Second, an Ascend 910D that matches or beats the H100 would underscore China’s progress in semiconductors, encouraging more investment and perhaps even international partnerships (non-U.S. firms might explore deals with Huawei if legally allowed). Other countries watching this space (like India or EU nations) could decide to invest in local AI chip projects too, fearing dependence on any single supplier.

However, there are downsides. Technology decoupling could deepen: we might end up with two largely separate AI ecosystems (Nvidia/CUDA world vs. Huawei/MindSpore world). This fragmentation could slow overall AI progress (less sharing of benchmarks, models, and tools globally). On the security front, a more powerful Chinese AI infrastructure could accelerate advances in surveillance, autonomous weapons, or cyber warfare – an aspect that Western governments will monitor closely.

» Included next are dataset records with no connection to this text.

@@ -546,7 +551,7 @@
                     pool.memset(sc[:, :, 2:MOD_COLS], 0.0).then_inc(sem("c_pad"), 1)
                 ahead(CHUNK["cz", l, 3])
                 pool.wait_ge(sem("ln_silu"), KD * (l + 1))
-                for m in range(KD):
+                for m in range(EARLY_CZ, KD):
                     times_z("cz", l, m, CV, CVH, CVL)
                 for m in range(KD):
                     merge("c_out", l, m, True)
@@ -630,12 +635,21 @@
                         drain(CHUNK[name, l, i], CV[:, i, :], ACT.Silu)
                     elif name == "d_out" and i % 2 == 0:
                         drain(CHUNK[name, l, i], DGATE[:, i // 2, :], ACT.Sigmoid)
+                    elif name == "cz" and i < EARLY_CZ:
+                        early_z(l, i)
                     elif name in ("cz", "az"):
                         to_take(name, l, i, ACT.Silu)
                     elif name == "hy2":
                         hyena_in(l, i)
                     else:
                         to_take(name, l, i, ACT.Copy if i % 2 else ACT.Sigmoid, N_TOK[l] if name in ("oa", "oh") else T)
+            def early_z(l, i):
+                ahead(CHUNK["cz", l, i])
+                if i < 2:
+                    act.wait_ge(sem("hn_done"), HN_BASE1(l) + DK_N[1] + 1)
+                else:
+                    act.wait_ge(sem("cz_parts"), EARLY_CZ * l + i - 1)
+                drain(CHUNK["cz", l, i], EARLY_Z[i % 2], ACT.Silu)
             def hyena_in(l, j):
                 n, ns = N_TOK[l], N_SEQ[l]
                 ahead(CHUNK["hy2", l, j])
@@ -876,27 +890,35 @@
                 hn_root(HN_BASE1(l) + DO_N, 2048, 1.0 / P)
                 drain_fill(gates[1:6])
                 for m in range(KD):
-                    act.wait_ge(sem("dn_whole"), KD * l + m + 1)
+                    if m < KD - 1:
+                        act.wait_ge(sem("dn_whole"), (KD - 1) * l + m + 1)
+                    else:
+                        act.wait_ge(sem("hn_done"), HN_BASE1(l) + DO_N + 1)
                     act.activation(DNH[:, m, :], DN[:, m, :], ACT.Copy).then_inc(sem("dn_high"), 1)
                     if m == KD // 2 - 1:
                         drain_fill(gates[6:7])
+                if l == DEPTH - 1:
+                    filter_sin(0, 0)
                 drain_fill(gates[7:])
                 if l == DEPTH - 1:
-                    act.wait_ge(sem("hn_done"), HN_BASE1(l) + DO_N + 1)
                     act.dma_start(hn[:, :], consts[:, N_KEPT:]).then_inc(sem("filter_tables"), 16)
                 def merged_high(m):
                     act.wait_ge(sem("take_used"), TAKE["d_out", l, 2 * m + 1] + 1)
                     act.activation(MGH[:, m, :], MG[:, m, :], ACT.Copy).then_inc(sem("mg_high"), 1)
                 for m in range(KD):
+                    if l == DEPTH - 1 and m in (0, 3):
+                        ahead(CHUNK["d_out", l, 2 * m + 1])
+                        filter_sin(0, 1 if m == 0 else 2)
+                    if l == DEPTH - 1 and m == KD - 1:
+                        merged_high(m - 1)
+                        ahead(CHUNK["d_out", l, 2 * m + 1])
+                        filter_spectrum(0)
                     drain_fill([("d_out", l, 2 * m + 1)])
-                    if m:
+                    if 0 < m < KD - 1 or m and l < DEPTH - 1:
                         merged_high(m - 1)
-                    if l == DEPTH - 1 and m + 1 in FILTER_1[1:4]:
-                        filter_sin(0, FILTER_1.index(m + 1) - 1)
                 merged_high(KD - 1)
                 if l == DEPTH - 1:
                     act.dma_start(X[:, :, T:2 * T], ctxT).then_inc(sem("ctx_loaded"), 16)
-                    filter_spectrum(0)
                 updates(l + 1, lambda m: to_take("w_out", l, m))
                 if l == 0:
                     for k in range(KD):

In short, the stakes are high. A successful Ascend 910D would signal that sanctions are not a permanent barrier, and that Chinese tech is resilient. It might even inspire the Chinese public and tech community, much like how Russia’s space achievements were a source of national pride decades ago. But it could also trigger countermeasures, such as even tighter export restrictions or new rules around AI chip classification. The world will be watching every benchmark run and deployment of 910D systems closely.

Conclusion: The Road Ahead

Huawei’s Ascend 910D embodies China’s determination to carve out its own path in the AI era. If it works, it will provide the local computing muscle for China’s ambitious AI plans – from giant language models to advanced autonomous systems – without relying on a U.S. juggernaut. It will also prove the resilience of Huawei and Chinese engineering under pressure. Even if the 910D falls short of Nvidia’s H100 in raw numbers, the effort itself narrows the gap and forces a competitive response.

Looking forward, Huawei will continue iterating on AI chips (Ascend 920 is already announced for late 2025 with performance near Nvidia’s banned H20). Meanwhile, Nvidia will not sit still, and global AI research will push both companies onward. In the end, innovation thrives on competition. For now, Huawei’s journey with the 910D is a high-stakes chapter in the larger story of Chinese technology’s rise – one that will shape not just China’s AI industry, but potentially the global AI landscape.